I ran into this in a fun way during the transition from IDM 3.6 to IDM 4, and I was working on an IDM 3.6 project at a customer, but had already moved on to use Designer 4.0. There was a bug related to how the Replace All token worked, if you wanted to use a GCV to hold a Regular Expression pattern, that was broken in IDM 3.6, but I did all my development and testing in Designer 4.0 which was using the IDM 4.0 engine JARs and thus it worked. But I deployed it and it failed. I tried it in Simulator it worked. What was going on? I eventually tracked it down to this specific bug. In fact they fixed it AGAIN in a later IDM release but because enough people relied on the old behavior added an Engine Control Value to enable or disable the fix.
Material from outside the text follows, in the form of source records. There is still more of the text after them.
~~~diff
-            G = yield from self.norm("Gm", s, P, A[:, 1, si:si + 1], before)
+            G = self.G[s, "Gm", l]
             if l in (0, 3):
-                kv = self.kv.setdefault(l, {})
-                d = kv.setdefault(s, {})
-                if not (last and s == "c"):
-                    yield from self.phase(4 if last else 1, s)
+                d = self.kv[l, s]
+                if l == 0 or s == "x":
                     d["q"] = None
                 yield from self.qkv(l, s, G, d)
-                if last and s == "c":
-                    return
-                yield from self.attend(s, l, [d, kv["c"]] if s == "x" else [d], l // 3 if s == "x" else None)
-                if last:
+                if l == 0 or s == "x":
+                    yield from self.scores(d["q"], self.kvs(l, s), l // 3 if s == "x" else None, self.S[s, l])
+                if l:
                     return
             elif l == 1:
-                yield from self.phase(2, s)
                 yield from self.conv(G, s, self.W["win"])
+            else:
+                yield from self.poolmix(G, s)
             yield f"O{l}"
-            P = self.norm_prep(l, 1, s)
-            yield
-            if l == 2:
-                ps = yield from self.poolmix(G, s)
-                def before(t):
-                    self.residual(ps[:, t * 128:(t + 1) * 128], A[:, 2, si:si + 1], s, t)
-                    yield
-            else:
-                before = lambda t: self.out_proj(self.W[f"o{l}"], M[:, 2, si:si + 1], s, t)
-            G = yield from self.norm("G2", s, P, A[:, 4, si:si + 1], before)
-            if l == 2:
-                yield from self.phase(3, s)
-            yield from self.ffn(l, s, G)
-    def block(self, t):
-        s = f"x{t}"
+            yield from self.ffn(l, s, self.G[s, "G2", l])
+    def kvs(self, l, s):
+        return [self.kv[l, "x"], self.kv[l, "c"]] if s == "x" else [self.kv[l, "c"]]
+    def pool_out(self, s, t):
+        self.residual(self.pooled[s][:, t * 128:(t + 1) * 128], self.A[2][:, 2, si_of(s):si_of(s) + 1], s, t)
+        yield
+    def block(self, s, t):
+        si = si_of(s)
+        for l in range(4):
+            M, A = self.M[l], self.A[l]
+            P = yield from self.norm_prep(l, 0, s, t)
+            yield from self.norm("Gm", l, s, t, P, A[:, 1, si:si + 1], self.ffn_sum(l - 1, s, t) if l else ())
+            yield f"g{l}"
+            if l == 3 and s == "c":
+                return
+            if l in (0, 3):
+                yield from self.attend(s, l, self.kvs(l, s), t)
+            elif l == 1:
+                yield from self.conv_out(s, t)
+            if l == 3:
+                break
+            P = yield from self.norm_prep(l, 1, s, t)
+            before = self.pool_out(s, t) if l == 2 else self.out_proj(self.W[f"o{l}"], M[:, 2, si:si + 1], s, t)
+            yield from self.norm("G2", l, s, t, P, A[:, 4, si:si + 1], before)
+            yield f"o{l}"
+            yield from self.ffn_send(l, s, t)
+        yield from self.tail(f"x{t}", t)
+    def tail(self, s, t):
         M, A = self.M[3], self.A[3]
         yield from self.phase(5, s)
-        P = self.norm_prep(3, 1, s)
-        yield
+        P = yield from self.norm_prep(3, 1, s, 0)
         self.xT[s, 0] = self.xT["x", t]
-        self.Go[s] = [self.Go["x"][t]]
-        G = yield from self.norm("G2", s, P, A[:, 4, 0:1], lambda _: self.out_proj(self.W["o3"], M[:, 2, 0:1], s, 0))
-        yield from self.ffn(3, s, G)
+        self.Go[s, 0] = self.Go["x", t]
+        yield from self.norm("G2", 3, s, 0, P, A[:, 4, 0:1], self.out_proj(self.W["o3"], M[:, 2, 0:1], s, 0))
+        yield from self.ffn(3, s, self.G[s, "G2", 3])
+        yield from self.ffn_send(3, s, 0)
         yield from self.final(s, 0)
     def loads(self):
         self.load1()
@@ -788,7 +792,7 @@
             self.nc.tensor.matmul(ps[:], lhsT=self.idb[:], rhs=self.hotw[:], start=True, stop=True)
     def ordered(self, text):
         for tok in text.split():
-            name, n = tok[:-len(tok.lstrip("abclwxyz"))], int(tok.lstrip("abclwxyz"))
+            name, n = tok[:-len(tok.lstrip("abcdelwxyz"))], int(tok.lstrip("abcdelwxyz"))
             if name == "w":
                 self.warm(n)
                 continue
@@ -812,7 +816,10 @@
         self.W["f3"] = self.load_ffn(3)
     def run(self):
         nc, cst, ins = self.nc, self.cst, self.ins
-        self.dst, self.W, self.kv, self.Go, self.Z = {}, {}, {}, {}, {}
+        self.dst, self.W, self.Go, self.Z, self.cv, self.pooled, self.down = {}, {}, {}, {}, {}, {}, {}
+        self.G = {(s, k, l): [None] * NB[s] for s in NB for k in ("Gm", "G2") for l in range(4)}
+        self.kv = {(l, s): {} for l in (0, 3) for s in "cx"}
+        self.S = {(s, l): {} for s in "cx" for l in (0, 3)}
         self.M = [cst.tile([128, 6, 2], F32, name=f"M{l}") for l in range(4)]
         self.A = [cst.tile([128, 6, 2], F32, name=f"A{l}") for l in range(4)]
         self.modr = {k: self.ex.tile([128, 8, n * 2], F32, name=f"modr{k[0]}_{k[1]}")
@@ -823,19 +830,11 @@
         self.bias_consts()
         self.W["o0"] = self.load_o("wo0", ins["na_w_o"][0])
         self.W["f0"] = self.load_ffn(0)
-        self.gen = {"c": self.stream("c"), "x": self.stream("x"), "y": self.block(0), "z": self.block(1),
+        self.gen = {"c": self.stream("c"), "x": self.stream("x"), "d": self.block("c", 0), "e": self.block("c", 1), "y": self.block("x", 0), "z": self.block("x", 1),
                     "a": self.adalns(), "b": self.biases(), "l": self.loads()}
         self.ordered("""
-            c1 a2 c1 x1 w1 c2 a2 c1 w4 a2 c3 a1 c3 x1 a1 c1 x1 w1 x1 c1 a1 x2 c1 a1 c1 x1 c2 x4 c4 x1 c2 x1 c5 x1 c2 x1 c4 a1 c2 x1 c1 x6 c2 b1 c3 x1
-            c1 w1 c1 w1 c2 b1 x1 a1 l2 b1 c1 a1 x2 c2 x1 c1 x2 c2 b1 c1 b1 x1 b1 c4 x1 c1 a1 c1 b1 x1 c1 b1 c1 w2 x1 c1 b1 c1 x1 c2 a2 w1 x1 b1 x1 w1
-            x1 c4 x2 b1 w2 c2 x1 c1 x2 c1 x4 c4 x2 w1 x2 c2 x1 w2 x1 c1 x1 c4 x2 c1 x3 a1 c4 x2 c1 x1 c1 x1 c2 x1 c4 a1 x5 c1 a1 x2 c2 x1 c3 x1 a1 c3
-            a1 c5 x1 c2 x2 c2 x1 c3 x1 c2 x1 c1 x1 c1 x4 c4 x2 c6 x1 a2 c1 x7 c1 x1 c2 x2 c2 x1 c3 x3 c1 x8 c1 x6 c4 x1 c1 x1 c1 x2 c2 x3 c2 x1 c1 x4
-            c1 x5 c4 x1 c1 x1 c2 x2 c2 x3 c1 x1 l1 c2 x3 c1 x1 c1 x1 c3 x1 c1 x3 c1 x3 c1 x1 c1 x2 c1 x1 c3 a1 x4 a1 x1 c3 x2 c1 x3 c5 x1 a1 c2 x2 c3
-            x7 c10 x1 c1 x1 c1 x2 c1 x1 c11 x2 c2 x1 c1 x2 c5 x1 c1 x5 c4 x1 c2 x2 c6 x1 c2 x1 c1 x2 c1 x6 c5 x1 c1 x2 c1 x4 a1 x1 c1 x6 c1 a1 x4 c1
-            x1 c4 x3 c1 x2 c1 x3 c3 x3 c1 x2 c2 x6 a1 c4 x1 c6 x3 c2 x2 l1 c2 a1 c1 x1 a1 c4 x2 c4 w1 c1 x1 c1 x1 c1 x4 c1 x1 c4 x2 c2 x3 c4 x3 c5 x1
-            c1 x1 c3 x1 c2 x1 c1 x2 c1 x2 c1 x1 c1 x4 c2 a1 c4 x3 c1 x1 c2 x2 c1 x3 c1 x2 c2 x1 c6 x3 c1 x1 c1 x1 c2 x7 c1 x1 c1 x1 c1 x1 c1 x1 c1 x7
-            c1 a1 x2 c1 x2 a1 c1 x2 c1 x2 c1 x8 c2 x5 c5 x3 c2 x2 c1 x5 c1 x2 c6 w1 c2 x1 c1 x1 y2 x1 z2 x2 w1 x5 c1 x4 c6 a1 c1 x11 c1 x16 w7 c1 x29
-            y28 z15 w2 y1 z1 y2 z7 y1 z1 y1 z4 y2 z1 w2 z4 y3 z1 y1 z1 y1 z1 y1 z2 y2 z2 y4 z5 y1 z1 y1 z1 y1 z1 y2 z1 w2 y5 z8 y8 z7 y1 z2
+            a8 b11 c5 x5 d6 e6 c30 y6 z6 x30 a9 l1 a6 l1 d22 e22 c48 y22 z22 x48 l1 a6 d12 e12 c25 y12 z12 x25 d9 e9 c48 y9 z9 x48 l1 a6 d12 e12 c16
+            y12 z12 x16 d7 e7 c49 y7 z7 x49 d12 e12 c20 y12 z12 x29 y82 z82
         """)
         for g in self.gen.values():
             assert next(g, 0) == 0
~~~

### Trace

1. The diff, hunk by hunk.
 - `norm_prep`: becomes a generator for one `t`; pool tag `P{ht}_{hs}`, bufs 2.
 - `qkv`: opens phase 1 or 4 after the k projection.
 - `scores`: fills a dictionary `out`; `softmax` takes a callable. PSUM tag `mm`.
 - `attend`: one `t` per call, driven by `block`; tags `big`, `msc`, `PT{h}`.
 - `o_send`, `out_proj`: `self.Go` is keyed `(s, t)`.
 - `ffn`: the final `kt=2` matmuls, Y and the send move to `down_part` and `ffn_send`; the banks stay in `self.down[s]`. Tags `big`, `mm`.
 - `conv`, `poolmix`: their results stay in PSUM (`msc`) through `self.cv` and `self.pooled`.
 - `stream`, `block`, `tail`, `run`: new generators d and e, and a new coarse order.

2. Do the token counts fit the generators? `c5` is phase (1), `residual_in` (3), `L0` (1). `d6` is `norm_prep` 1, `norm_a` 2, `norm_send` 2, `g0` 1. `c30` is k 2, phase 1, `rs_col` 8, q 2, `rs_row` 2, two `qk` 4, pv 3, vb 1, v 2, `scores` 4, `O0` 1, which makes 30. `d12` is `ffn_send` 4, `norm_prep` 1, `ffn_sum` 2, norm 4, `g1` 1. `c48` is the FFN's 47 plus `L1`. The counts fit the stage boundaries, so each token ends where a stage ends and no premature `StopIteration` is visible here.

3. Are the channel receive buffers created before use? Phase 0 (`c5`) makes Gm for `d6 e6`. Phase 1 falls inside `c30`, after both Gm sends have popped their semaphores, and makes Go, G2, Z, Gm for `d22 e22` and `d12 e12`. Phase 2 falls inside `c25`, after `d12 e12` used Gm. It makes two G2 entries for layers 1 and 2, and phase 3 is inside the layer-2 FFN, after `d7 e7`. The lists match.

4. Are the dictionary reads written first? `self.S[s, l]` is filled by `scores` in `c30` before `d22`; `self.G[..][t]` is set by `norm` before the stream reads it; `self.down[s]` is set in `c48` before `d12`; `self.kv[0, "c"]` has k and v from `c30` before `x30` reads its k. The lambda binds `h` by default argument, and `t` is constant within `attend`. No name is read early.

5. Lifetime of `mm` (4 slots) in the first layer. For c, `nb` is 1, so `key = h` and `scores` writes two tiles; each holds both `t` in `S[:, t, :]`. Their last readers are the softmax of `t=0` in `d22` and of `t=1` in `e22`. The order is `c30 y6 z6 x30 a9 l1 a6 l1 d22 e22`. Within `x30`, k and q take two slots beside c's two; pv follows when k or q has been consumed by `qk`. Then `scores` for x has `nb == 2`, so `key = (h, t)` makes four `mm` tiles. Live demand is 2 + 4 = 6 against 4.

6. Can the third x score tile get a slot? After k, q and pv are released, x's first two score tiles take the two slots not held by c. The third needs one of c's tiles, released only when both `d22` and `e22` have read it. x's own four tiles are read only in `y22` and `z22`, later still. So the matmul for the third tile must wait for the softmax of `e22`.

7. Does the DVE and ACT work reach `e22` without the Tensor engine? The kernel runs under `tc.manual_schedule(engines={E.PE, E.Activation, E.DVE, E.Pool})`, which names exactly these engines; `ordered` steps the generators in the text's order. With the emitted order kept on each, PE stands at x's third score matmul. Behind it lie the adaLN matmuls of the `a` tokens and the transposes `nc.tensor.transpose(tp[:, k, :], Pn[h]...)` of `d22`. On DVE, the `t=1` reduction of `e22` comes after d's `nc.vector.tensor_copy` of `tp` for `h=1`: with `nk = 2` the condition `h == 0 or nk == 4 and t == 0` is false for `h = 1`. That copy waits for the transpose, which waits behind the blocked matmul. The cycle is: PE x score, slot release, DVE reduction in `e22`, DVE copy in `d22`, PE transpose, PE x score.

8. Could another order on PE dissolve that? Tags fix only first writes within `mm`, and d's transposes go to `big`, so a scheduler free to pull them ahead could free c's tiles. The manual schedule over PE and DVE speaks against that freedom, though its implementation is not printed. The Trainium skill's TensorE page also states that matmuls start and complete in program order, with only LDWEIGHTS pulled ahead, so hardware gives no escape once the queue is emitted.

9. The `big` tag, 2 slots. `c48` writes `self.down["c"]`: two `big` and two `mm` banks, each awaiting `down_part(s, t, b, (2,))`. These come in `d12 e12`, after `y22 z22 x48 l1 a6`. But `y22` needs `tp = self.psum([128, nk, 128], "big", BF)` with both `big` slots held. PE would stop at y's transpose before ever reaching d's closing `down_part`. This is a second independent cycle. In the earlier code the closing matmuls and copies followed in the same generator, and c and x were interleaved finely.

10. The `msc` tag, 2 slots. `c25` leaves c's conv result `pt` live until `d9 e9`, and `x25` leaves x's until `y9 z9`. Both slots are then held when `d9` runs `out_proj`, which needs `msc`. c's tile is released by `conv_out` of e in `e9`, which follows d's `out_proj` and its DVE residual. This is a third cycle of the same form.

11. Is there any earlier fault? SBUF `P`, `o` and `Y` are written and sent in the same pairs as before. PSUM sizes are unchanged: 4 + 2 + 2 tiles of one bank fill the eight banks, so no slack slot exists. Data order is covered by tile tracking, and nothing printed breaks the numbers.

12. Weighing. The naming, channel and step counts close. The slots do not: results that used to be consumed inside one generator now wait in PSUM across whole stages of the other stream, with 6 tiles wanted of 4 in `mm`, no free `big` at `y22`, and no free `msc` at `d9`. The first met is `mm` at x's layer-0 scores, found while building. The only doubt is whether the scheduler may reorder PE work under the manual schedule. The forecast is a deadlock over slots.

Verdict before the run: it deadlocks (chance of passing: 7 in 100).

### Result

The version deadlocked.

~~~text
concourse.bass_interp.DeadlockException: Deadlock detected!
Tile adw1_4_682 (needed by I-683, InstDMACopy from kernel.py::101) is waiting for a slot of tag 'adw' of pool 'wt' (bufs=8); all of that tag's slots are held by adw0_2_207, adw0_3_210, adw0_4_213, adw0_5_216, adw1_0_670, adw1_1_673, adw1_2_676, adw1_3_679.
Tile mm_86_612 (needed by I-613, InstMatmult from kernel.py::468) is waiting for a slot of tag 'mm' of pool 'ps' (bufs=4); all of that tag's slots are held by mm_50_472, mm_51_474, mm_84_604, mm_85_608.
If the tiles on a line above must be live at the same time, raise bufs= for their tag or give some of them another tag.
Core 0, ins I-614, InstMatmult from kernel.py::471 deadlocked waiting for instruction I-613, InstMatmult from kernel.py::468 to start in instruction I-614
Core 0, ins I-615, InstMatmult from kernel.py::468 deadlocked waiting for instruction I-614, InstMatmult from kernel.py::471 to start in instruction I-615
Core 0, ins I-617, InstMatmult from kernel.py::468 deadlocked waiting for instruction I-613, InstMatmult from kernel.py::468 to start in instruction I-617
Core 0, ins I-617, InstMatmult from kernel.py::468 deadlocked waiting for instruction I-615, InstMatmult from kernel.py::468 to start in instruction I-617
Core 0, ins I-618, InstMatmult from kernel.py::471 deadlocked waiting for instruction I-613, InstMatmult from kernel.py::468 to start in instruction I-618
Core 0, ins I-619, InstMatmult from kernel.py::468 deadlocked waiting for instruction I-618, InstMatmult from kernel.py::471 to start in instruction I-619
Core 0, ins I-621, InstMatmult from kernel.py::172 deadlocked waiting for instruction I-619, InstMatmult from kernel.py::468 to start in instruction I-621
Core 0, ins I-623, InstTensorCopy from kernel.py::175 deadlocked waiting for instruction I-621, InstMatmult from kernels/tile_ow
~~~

I forget what they called the issue, but it has to do with escaping RegEx special characters, if you pass in the RegEx string in a variable or Global Configuration Value (GCV). The simplest workaround is to use the ~GCVName~ representation since it does a string replacement at driver start time, meaning there is no run time interpretation of the GCV.

String En/Decoder:



Sometimes it is really handy to paste a string and see what it looks like Base64 encoded. Often you get an LDAP value back that is Base 64 encoded instead of a proper string and you want to see why. (For LDAP it is often because there is a leading or trailing space, and LDIF does not allow encoding that except if it is base 64 encoded).

Here you get the option to encode or decode a string, in two formats. Base64 and URL. That is quite a handy little thing,

As I was setting up a test case, I managed to crash it, which seems a bit odd, so take care, you are getting what you paid for in a plugin last updated in 2007. Amazing it still seems to run fine in the latest Designer, so I guess a minor issue like this is to expected.

Overall a clever tool, and would be nice to see it updated but I like clever tools so I am mostly happy with it.

If you have found another Designer plugin that I have missed, please add a comment with a link since I would love to review it. I have one more review written of a clever plugin, but I am waiting on the author to release the plugin. It is a good one! Solves a couple of problems, but now I have to be patient.